EXERCISE PROMPT
Take the data from its first line. Print each line exactly until the line containing "dve.wait_ge(s_x, i *" has been printed too.

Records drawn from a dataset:
::::

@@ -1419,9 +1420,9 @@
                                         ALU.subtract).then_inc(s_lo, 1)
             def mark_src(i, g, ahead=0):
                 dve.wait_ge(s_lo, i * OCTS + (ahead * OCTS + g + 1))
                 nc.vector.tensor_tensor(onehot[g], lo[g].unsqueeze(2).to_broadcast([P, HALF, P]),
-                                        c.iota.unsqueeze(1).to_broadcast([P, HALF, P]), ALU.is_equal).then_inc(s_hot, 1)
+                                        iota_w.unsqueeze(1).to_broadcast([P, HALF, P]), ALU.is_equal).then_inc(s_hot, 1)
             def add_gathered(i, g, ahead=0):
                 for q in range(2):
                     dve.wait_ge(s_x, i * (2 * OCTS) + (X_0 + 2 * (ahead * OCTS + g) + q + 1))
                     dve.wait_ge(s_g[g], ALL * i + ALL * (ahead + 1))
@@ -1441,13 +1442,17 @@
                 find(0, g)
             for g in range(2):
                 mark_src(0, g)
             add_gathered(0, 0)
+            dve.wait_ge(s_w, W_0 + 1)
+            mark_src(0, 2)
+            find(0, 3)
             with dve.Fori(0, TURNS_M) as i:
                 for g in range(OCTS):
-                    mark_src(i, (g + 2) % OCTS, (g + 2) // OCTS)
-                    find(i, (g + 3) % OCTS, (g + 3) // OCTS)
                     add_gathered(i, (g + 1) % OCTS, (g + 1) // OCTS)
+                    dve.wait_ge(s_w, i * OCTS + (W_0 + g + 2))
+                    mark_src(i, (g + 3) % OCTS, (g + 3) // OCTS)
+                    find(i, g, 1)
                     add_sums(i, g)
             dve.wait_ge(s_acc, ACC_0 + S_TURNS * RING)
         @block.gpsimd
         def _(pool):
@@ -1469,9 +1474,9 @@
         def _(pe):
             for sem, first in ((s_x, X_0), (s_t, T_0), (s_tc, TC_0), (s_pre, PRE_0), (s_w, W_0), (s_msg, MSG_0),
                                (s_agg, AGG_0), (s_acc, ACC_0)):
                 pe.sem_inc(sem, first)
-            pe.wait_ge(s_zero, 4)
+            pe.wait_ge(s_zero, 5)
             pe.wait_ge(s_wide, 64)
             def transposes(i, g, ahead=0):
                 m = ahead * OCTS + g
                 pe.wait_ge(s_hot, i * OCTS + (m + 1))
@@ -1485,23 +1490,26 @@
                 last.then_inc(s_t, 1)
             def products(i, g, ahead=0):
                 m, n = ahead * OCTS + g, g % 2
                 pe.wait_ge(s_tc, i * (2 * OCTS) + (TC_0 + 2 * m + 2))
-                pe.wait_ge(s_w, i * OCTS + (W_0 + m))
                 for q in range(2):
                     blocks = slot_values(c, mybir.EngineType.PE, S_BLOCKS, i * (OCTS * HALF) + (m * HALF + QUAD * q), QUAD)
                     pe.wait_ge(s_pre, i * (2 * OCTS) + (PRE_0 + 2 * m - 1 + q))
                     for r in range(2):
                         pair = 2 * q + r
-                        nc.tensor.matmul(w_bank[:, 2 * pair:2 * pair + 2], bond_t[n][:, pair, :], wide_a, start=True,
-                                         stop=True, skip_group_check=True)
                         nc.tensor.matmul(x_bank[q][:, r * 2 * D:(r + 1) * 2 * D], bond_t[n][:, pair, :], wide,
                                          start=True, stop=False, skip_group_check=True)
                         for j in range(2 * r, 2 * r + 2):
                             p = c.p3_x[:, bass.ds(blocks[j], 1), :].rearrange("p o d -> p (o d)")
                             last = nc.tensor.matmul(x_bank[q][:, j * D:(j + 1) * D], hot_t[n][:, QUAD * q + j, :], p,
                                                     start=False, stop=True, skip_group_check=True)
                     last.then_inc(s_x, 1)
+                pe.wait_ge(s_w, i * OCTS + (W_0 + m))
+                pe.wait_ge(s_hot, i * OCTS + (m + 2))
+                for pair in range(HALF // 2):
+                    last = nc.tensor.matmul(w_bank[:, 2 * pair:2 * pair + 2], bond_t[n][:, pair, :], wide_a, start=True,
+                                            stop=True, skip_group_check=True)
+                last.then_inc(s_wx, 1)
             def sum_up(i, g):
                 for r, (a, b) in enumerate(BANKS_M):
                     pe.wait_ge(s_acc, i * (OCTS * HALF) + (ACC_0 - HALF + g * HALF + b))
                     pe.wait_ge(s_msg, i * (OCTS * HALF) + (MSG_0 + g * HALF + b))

::::

TASK SOLUTION
@@ -1419,9 +1420,9 @@
                                         ALU.subtract).then_inc(s_lo, 1)
             def mark_src(i, g, ahead=0):
                 dve.wait_ge(s_lo, i * OCTS + (ahead * OCTS + g + 1))
                 nc.vector.tensor_tensor(onehot[g], lo[g].unsqueeze(2).to_broadcast([P, HALF, P]),
-                                        c.iota.unsqueeze(1).to_broadcast([P, HALF, P]), ALU.is_equal).then_inc(s_hot, 1)
+                                        iota_w.unsqueeze(1).to_broadcast([P, HALF, P]), ALU.is_equal).then_inc(s_hot, 1)
             def add_gathered(i, g, ahead=0):
                 for q in range(2):
                     dve.wait_ge(s_x, i * (2 * OCTS) + (X_0 + 2 * (ahead * OCTS + g) + q + 1))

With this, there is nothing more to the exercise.